Everyone collects something. Some people collect stamps, others gather antique furniture, and others amass hundreds of those hideous Anne Geddes pictures. You know, the ones where they have babies dressed up as fruit or animals. My friend Steve collects insects. Big ones, little ones, purple, green, hairy, slimy – you name it, he’s got them all. He travels all over the world to find these things. You might say he’s a closet entomologist.
I first met Steve at a party hosted by my friend Mary. Mary is one of those people who has friends in every corner of the city, no matter where you look, so there were dozens of people I didn’t know milling about her place. Big place with a pool, six bedrooms, palm trees that were lit by artistically hidden spotlights when it got dark. You know, real swanky place. Mary liked her things to be first-class, and her friends at the party were no exception. She had doctors and lawyers, musicians and poets, and even some obscure city officials. People with big jobs, and egos to match. All really interesting people, really. I loved coming to Mary’s parties. But I digress.
The first thing I noticed about Steve was his hair. He had normal reddish-brown hair like lots of other guys, but the thing that stuck out was this shock of pure white right in the middle of his forehead. It was fascinating. He must have caught me staring, because he came up to me and introduced himself. Steve pointed to the top of his head, and made a crack about buying the wrong conditioner by mistake. We both laughed, and Steve said something about the pigmentation in his head being miscoded or something like that.
I asked Steve about his job, and he said that his job was to take pictures.
“Pictures of what?” I asked.
Turns out Steve was actually a photographer for National Geographic. His job was to travel all over the world taking pictures of rare insects for posterity. He had photographed everything from the mighty Ornithoptera euphorion to the rare Orthetrum cancellatum. Steve had pictures of himself covered in fire ants from head to toe, ones of him eating termites, and ones where he was holding a cockroach the size of his forearm. It was fascinating, I must admit. Steve’s claim to fame was his photographing this rare weevil that only lives in a six-square-kilometer area in the depths of the Peruvian jungle. I think he won an award for it in Annual Entomologist or some fancy journal like that.

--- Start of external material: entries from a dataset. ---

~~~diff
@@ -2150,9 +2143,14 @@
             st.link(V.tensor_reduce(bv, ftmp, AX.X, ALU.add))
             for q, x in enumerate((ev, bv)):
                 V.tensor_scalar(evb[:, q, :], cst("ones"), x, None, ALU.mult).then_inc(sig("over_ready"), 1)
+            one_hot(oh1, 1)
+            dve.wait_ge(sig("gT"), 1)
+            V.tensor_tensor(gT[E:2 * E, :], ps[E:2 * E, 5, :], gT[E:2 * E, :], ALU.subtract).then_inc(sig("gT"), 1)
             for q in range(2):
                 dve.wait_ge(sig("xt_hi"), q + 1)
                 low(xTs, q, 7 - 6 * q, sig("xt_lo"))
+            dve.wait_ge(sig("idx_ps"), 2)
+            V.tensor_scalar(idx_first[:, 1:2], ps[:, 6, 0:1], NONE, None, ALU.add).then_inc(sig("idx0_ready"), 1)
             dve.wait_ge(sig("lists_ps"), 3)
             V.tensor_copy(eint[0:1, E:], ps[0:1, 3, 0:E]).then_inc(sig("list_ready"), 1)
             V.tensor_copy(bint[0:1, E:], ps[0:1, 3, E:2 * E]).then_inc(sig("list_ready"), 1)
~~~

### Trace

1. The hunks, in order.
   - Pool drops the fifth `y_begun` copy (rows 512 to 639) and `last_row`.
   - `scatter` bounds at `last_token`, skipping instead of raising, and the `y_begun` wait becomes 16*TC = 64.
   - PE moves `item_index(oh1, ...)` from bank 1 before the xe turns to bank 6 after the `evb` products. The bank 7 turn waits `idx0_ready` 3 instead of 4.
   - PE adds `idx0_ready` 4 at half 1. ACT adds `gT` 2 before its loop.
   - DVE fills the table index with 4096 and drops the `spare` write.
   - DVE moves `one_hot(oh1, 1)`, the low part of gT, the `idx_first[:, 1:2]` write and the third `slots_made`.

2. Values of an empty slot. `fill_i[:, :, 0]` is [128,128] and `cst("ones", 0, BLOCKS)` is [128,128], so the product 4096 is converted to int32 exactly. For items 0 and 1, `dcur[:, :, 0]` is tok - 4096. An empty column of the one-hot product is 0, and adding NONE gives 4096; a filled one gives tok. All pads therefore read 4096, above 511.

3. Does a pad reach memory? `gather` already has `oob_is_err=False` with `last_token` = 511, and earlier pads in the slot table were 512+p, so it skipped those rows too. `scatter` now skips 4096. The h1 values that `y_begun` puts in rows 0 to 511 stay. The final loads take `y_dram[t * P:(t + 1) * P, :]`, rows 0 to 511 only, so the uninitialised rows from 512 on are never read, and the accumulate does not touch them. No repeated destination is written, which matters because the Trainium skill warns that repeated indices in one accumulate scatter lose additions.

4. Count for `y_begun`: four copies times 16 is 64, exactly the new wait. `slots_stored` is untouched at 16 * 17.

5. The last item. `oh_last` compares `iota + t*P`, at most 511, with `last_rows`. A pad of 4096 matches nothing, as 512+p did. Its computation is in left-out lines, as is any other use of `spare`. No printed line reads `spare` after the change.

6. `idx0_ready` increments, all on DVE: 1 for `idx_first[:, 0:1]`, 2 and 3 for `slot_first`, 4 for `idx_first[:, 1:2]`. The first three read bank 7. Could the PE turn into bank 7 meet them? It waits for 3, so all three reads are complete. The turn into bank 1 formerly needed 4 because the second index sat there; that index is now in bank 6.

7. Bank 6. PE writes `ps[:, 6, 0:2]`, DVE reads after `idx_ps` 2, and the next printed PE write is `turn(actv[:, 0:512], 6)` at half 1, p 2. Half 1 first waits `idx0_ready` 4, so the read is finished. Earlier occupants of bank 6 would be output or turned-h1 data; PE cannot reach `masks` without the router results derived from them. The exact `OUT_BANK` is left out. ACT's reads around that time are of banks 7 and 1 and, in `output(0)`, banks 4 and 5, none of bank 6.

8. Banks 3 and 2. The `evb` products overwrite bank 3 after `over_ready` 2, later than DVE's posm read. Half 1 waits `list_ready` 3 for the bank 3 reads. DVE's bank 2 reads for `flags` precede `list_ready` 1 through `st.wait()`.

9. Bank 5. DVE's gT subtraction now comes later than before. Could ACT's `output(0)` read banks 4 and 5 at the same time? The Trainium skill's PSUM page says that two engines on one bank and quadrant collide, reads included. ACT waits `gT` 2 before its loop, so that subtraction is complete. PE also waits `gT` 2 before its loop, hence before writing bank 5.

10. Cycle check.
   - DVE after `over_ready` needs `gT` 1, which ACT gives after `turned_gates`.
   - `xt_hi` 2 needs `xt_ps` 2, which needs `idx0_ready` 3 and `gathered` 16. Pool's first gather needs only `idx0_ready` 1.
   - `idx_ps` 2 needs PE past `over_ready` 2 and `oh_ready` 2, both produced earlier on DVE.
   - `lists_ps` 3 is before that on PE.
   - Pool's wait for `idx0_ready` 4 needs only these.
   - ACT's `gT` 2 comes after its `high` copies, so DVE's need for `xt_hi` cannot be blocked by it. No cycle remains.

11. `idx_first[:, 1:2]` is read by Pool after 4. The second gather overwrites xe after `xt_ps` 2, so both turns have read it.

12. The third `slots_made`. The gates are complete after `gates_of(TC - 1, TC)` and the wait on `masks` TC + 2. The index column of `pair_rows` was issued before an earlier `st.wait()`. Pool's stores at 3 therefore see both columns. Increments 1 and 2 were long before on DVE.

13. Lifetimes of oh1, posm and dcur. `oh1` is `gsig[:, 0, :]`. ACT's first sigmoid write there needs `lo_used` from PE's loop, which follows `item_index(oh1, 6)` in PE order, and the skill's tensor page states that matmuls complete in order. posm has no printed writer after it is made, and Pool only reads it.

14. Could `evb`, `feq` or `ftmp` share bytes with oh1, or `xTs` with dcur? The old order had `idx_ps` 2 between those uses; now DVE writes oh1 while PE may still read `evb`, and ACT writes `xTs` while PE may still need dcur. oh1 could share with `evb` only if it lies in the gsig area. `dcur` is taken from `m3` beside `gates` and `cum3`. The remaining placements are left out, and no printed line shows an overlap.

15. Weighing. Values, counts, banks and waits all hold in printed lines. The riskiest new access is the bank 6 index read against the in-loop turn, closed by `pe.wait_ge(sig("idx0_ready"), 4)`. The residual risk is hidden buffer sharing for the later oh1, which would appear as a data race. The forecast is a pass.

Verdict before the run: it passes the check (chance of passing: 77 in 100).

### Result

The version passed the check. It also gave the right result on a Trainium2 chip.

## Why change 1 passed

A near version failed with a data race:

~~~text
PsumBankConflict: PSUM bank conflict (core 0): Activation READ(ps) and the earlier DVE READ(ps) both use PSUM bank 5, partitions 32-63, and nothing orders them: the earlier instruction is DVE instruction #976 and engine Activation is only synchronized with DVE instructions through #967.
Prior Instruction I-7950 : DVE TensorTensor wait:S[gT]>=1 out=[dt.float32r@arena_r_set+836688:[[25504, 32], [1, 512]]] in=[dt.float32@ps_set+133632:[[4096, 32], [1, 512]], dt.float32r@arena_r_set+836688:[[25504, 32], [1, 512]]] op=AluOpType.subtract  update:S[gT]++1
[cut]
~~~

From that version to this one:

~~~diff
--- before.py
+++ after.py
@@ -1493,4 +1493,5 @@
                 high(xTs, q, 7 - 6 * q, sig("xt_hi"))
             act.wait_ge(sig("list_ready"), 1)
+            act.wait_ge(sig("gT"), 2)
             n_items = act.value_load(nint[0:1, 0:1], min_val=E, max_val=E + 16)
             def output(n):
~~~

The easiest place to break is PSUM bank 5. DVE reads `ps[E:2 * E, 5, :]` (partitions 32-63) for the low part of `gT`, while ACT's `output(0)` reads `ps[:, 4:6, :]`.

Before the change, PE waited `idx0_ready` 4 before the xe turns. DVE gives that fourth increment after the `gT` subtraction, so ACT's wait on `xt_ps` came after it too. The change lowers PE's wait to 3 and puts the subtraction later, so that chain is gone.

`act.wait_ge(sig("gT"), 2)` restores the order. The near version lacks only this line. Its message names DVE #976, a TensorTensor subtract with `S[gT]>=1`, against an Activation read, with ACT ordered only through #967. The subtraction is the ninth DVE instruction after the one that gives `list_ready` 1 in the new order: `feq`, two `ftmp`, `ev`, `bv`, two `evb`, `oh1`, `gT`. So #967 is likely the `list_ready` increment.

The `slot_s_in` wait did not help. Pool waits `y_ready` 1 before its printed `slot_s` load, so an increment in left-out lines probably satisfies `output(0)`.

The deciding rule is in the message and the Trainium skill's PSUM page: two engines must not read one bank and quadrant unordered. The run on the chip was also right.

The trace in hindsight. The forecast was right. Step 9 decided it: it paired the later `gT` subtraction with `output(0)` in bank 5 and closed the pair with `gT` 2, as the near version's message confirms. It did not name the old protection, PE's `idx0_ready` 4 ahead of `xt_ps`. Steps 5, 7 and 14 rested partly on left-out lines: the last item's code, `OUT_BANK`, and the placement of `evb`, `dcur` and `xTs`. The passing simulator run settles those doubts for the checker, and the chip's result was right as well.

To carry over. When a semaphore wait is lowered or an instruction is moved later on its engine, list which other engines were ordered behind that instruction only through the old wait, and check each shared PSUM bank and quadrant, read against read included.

The other interesting thing about Steve is that if you look really hard, and maybe squint a little bit, he looks a bit like a beetle. He had these glasses that were round and a little tinted, and a round head and body to match, so you could kind of imagine the shape. That night, he even had a sweater draped around his shoulders so it looked like he had two extra arms! You should have seen it – he was the perfect specimen.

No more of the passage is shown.